317: Dual-wavelength responsive hydrogel glue with visible-light bonding and uv-triggered debonding via ortho-nitrobenzyl cleavage

Abstract: Removable adhesives with controllable bonding and debonding capabilities are essential for biomedical devices, temporary fixation, and recyclable materials. Here, we present a dual-wavelength hydrogel glue that integrates visible-light polymerization for adhesion and UV-induced degradation for rapid debonding. The system leverages camphorquinone as a visible-light photoinitiator and ortho-notrobenzyl poly(ethylene glycol) dimethacrylate as a UV-cleavable crosslinker, ensuring independent control over adhesion and detachment with orthogonal polymerization and degradation.
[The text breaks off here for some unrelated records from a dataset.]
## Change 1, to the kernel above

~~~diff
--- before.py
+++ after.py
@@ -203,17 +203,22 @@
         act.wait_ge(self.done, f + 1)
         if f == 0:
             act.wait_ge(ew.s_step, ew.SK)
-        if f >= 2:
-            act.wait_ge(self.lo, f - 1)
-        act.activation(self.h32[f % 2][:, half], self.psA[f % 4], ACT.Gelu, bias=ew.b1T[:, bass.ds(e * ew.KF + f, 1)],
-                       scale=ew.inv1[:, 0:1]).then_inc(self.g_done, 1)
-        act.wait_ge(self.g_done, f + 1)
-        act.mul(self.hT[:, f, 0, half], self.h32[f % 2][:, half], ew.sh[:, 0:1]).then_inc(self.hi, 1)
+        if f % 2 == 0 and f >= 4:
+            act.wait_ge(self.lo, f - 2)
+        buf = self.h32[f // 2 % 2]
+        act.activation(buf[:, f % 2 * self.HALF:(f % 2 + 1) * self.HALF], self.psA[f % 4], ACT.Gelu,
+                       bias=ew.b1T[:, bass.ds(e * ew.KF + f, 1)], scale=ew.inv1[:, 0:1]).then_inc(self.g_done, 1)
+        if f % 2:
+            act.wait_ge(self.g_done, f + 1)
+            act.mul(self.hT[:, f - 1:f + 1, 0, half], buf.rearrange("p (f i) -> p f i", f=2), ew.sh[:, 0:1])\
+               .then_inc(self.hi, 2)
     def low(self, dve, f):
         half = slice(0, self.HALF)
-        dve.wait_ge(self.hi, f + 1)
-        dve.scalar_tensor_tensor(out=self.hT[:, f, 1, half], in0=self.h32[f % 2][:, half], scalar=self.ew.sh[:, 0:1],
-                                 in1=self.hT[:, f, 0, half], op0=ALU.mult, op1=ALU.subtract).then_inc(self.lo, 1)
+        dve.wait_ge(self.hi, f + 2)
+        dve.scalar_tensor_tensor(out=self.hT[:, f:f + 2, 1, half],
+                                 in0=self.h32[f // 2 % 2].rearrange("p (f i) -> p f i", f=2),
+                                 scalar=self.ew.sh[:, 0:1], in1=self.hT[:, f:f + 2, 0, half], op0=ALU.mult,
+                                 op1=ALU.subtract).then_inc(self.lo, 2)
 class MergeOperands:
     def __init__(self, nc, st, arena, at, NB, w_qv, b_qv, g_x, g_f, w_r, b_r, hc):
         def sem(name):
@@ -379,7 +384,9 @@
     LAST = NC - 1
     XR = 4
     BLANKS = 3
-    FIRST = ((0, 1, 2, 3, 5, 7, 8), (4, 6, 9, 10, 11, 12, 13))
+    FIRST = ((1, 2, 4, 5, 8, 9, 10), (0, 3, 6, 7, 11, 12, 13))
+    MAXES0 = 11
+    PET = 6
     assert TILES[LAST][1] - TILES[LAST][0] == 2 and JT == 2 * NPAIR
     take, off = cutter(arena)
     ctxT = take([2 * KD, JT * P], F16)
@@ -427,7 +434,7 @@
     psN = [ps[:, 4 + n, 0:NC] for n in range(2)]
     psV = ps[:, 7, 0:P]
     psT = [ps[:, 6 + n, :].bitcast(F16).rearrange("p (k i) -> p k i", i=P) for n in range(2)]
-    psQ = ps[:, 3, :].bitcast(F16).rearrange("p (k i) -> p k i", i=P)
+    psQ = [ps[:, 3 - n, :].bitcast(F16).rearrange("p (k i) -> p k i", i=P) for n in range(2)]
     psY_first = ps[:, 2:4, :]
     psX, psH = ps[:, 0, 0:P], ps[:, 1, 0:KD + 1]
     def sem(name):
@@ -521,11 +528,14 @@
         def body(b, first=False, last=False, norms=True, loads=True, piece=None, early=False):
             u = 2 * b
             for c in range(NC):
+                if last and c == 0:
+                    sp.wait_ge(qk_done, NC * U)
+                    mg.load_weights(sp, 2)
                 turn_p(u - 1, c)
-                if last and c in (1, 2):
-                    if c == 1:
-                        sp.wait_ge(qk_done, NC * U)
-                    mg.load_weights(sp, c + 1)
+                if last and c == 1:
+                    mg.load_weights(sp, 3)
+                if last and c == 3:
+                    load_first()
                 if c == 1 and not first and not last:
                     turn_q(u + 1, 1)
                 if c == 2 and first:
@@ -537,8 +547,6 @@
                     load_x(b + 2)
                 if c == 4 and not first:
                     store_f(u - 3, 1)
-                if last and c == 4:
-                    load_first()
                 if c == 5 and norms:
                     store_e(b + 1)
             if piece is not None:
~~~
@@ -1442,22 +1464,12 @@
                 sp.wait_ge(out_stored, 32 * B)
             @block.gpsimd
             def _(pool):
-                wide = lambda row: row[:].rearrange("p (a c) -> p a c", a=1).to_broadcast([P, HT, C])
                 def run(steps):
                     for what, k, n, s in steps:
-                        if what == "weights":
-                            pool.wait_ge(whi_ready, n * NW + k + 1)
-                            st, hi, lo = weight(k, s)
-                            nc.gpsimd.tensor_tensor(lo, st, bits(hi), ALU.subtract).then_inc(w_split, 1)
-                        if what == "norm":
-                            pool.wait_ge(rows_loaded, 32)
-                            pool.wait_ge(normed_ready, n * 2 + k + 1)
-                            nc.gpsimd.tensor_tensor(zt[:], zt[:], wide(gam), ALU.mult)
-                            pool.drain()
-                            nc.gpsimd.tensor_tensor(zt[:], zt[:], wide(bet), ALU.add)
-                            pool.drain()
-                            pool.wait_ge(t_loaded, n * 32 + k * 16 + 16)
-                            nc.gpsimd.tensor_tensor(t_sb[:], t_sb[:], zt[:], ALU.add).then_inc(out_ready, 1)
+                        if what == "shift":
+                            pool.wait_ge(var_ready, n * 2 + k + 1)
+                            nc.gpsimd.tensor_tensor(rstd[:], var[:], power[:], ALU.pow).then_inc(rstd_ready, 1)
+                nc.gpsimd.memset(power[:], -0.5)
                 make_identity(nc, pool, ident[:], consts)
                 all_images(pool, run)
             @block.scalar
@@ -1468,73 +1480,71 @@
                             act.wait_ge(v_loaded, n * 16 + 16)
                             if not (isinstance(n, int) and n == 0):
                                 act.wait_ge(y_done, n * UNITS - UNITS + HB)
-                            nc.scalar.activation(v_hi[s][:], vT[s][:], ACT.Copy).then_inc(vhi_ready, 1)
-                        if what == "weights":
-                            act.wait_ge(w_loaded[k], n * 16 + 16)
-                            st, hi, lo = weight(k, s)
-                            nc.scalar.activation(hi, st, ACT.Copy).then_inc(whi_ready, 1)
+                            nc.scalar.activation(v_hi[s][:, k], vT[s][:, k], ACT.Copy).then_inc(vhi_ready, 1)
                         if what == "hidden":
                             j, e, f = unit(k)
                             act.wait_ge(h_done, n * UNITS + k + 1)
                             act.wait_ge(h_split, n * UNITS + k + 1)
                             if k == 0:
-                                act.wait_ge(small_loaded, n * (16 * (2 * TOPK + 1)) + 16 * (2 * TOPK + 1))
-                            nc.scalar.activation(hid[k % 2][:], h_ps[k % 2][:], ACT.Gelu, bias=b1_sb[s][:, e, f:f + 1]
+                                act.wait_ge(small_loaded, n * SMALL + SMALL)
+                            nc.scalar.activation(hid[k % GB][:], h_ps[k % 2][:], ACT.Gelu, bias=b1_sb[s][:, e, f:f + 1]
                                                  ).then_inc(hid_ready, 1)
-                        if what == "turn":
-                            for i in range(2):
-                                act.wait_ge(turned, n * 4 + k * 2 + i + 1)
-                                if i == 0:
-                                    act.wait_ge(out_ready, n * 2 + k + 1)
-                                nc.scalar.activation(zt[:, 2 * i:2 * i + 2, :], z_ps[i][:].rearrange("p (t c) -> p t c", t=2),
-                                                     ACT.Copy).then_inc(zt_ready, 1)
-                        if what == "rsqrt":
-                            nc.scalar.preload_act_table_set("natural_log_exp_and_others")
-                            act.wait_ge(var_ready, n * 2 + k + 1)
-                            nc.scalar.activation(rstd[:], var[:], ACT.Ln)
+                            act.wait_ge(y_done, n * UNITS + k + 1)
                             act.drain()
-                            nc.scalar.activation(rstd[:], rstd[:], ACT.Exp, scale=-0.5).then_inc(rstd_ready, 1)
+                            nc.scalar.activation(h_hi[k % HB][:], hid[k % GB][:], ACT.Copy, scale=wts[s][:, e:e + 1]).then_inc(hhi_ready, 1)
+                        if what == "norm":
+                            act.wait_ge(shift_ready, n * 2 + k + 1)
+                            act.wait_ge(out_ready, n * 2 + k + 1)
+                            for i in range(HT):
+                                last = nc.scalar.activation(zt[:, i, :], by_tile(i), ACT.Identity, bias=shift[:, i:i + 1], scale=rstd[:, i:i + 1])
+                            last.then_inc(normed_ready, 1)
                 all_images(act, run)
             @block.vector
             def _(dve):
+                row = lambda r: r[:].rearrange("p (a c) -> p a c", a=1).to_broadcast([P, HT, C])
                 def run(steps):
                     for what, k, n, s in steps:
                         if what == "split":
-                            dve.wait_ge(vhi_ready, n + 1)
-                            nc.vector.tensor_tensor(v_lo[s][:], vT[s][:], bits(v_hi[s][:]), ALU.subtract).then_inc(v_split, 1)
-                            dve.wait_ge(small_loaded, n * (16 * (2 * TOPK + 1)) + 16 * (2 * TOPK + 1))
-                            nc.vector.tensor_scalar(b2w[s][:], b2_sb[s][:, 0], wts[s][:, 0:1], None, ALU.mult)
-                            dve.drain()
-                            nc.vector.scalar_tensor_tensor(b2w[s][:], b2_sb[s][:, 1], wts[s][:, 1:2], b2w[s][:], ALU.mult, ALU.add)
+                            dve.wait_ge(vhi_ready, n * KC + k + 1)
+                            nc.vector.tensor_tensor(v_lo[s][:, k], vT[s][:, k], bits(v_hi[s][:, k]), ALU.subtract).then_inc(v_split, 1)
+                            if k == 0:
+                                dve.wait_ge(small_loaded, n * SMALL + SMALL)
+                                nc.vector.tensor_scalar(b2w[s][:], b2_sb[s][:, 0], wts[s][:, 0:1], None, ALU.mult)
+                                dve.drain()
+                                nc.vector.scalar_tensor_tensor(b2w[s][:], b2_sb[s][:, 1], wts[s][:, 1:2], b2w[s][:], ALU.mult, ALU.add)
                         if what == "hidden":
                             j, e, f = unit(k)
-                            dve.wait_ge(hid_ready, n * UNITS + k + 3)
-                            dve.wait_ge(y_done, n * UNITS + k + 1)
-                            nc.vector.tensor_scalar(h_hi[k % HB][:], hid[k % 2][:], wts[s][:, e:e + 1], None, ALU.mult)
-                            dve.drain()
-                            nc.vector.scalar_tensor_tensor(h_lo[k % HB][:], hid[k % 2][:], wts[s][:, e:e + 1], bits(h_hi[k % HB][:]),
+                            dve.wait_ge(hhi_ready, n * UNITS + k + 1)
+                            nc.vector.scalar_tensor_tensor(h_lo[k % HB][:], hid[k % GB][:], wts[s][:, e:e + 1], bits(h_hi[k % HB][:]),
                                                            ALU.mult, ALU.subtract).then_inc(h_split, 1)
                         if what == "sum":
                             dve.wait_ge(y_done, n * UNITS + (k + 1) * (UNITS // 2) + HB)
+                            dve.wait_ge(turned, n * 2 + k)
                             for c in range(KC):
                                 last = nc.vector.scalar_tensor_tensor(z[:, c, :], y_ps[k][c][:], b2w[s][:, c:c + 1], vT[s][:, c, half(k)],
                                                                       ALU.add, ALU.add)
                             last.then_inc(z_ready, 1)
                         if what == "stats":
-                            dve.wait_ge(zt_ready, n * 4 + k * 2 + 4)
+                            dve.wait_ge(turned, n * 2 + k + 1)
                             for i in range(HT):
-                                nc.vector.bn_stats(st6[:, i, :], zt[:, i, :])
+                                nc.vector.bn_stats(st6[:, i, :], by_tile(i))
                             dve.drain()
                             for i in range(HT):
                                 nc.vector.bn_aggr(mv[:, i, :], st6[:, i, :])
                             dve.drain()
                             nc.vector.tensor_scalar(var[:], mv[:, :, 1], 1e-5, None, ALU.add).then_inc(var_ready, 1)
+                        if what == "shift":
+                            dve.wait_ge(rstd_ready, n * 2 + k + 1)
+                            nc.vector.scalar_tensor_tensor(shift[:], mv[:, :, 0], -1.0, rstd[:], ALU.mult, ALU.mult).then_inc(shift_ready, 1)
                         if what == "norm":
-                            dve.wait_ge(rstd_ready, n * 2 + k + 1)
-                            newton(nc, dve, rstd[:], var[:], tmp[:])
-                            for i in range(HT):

The degradation rate of the crosslinker increases proportionally with light intensity, providing precise control over cleavage kinetics. The hydrogel glue undergoes a fourfold reduction in adhesion strength within 90 s of 365 nm irradiation, enabling efficient removal. Rheological analysis confirms a significant decrease in storage modulus and crosslinking density after UV exposure, leading to network softening and structural failure. This work pioneers a phototunable hydrogel glue that bridges photopolymerization and photodegradation, offering a promising platform for next-generation adhesives with precise spatiotemporal control and with easy application, good bonding, and rapid UV-triggered debonding.